Lowe Art Museum-Miller School Collaboration Spotlighted at MoMA Symposium

A program run by the University of Miami Miller School of Medicine and UM’s Lowe Art Museum to teach visual learning skills as a way to decrease future medical diagnostic errors was one of several featured at a recent conference hosted at the Museum of Modern Art in New York City.

Hope Torrents, the Lowe’s School Program Coordinator, and Valerie Bell, D.N.P., assistant professor of clinical nursing at the University of Miami School of Nursing and Health Sciences, presented at “The Art of Examination: Art Museum and Medical School Partnerships,” a two-day symposium held in June. Their work, and that from museums including the Isabella Stewart Gardner Museum in Boston, Philadelphia Museum of Art and The Dallas Art Museum, gained attention from more than 130 attendees representing medical schools and museums around the world.

The Miami representatives focused their session on the medical risks of automatically interpreting, rather than “purposefully observing,” patients. They said that the more time a health care practitioner spends examining a patient, the more likely he or she is to notice something that tests might miss.

“Our presentation continued what we’ve been doing since 2010 through ‘The Fine Art of Healthcare’ workshops held each fall and summer,” said Torrents. “The workshops are offered to graduate students in medicine, nursing, physical therapy and psychology, and teach ways to observe, analyze and communicate about works of art.”

Torrents explained that learning to evaluate art aligns with clinical skills such as acute observation, flexible thinking (because art is open to many interpretations, as are diagnoses) and multi-scope perspectives. Approximately 60 second-year D.P.T. students attend a Fine Art of Healthcare workshop each summer. More than 220 medical and nursing students also attended the workshops held during Patient Safety Week over the past three years.

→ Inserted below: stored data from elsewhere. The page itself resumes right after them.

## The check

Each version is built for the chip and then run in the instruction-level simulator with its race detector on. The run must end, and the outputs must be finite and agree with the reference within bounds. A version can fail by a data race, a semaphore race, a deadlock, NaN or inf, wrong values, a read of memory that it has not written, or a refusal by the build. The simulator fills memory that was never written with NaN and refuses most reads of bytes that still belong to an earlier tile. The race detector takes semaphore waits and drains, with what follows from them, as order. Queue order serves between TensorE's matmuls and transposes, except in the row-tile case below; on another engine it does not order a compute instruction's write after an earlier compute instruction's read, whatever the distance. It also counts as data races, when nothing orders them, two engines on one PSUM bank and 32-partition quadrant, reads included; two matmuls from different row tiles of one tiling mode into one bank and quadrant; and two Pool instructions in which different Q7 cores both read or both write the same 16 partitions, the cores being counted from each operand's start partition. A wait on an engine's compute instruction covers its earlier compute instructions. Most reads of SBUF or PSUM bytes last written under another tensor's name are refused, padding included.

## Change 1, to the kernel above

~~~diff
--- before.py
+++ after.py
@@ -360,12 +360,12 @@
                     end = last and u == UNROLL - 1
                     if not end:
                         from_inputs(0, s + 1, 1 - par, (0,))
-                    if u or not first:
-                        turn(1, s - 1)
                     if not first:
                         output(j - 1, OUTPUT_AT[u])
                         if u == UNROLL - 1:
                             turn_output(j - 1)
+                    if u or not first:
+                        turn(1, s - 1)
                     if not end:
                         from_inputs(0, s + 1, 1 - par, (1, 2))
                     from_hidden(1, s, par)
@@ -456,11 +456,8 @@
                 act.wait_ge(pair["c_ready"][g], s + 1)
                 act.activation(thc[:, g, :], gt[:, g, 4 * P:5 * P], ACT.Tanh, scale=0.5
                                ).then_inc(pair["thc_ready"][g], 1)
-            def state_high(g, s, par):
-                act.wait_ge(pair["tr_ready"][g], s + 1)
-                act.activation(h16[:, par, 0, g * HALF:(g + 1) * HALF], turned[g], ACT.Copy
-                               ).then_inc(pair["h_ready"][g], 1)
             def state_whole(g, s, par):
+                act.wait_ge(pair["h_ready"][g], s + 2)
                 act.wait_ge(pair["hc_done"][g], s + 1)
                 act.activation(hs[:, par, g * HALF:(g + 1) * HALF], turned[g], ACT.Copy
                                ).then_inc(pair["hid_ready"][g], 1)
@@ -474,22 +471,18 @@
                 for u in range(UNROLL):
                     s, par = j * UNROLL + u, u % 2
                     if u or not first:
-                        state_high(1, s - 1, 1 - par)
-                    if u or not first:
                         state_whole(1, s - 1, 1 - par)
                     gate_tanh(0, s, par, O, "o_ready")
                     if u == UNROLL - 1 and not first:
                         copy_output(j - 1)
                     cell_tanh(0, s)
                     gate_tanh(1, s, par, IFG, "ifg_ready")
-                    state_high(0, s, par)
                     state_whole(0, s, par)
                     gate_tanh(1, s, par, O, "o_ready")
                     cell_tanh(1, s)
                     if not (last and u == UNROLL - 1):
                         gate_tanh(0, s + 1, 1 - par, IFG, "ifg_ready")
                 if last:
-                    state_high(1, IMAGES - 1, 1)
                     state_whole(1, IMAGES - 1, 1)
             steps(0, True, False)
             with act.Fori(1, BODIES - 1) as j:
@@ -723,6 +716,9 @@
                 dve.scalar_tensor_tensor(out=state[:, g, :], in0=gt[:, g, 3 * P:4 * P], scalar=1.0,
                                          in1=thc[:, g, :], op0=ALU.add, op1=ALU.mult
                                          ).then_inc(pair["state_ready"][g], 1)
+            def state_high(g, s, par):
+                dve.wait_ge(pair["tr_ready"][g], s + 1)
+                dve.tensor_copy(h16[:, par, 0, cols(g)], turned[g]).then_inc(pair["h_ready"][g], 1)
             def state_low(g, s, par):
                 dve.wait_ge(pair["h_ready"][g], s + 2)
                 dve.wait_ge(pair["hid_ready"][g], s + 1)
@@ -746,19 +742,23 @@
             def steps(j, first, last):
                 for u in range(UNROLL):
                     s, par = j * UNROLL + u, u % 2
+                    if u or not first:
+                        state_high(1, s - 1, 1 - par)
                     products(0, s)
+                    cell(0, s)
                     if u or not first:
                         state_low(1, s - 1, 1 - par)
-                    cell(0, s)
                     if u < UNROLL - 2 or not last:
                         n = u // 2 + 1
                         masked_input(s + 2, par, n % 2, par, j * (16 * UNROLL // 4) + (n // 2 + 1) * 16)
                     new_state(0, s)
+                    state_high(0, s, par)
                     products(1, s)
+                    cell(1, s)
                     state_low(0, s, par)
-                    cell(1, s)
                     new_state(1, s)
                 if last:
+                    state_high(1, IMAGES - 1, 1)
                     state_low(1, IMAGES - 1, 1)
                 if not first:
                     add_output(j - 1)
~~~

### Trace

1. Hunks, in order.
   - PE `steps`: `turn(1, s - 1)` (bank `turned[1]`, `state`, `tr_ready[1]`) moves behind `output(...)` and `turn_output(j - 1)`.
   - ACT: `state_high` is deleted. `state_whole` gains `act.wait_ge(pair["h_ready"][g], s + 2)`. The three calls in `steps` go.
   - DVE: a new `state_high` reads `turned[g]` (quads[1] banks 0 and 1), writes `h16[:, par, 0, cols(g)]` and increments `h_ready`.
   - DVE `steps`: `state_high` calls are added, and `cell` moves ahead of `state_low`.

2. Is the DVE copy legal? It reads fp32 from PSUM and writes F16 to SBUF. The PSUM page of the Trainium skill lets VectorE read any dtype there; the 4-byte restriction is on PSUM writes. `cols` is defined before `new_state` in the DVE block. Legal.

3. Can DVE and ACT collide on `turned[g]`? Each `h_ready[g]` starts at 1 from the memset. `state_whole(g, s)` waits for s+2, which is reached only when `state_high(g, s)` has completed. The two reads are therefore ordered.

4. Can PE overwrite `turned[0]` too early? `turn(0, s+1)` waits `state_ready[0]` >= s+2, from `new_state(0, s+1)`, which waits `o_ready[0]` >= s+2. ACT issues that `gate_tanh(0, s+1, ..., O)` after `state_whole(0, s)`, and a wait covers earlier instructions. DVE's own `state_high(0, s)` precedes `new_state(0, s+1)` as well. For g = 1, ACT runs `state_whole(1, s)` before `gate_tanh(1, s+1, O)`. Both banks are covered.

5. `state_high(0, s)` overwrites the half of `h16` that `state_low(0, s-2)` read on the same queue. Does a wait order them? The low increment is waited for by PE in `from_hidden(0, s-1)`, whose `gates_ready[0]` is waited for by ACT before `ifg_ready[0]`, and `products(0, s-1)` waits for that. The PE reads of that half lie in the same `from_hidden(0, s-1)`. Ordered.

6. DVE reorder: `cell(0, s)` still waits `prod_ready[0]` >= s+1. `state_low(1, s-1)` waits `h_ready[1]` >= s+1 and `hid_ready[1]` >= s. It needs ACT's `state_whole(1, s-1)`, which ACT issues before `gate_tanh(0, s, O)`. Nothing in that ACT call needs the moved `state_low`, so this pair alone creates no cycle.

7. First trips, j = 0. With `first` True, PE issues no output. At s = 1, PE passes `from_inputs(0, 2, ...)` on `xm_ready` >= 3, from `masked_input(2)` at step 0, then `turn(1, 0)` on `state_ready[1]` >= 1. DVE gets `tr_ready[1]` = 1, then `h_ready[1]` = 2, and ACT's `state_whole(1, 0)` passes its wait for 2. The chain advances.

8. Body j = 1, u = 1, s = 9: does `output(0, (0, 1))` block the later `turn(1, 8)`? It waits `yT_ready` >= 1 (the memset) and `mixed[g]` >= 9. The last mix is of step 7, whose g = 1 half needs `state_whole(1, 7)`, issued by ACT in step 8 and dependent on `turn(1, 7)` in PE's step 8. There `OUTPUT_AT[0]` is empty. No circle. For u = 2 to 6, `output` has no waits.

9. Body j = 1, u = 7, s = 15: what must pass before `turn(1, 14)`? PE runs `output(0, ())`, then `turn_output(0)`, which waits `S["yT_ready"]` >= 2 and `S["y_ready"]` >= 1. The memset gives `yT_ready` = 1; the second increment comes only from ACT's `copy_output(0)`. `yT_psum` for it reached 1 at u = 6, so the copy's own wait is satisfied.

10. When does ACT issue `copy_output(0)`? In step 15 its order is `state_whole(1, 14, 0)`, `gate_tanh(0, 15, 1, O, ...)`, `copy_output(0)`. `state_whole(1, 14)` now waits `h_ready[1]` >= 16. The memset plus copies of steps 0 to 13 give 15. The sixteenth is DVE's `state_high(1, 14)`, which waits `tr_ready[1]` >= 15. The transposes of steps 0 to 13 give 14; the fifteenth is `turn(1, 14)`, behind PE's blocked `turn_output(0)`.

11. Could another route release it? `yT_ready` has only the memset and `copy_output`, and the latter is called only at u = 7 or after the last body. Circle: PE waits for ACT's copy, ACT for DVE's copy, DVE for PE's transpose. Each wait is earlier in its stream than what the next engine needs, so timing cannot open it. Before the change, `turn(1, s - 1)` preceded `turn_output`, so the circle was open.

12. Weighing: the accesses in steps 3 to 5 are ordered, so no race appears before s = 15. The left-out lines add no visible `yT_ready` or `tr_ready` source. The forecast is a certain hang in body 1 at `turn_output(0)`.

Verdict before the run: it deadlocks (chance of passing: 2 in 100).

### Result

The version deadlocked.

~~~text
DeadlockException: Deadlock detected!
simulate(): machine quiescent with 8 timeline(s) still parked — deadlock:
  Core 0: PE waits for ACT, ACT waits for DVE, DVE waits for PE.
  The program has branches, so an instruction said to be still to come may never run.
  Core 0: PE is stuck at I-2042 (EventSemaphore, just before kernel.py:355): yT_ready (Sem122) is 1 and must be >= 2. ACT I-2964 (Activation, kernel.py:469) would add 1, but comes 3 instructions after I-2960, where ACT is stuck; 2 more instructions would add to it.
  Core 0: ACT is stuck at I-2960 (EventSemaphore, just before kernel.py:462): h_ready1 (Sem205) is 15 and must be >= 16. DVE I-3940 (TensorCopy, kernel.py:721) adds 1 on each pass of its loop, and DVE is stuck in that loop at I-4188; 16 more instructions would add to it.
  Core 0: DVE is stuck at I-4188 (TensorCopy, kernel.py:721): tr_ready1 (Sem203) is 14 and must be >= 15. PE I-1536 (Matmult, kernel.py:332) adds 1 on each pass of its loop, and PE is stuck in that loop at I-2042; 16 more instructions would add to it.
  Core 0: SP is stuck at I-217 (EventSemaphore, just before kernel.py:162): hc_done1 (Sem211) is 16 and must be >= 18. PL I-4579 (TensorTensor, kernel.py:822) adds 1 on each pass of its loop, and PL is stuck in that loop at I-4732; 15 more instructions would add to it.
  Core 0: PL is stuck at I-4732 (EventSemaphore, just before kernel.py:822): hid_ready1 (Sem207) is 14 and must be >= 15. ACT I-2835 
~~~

Jennifer Tibangin, a Miller School student in the M.D./M.P.H. track, said attending the “Introduction to the Medical Profession” course taught to first-year students by Torrents was an eye-opener.

“When examining a patient, everyone potentially sees something different,” she said.

Before entering medical school, Tibangin was a physical therapy inpatient technician. That work allowed her to gain insight into a variety of observational and communication styles from diverse patients and professionals.

“I worked with doctors, nurses, physical therapists and many other health care professionals,” she said. “Effective communication is vital. Accurate and thorough observation skills have a positive effect on the interaction and teamwork involved.”

Andrew Stine-Rowe is another M.D./M.P.H. student who took Torrents’ course. Stine-Rowe graduated from MIT with a bachelor’s degree in urban studies and city planning. He appreciates the parallels of art observation and diagnosis skills, and shared his thoughts on an additional benefit of such programs.

“Science is very important in medicine, but so are the soft skills,” he said. “Courses like this might help newer doctors see the big picture, and potentially avoid burning out.”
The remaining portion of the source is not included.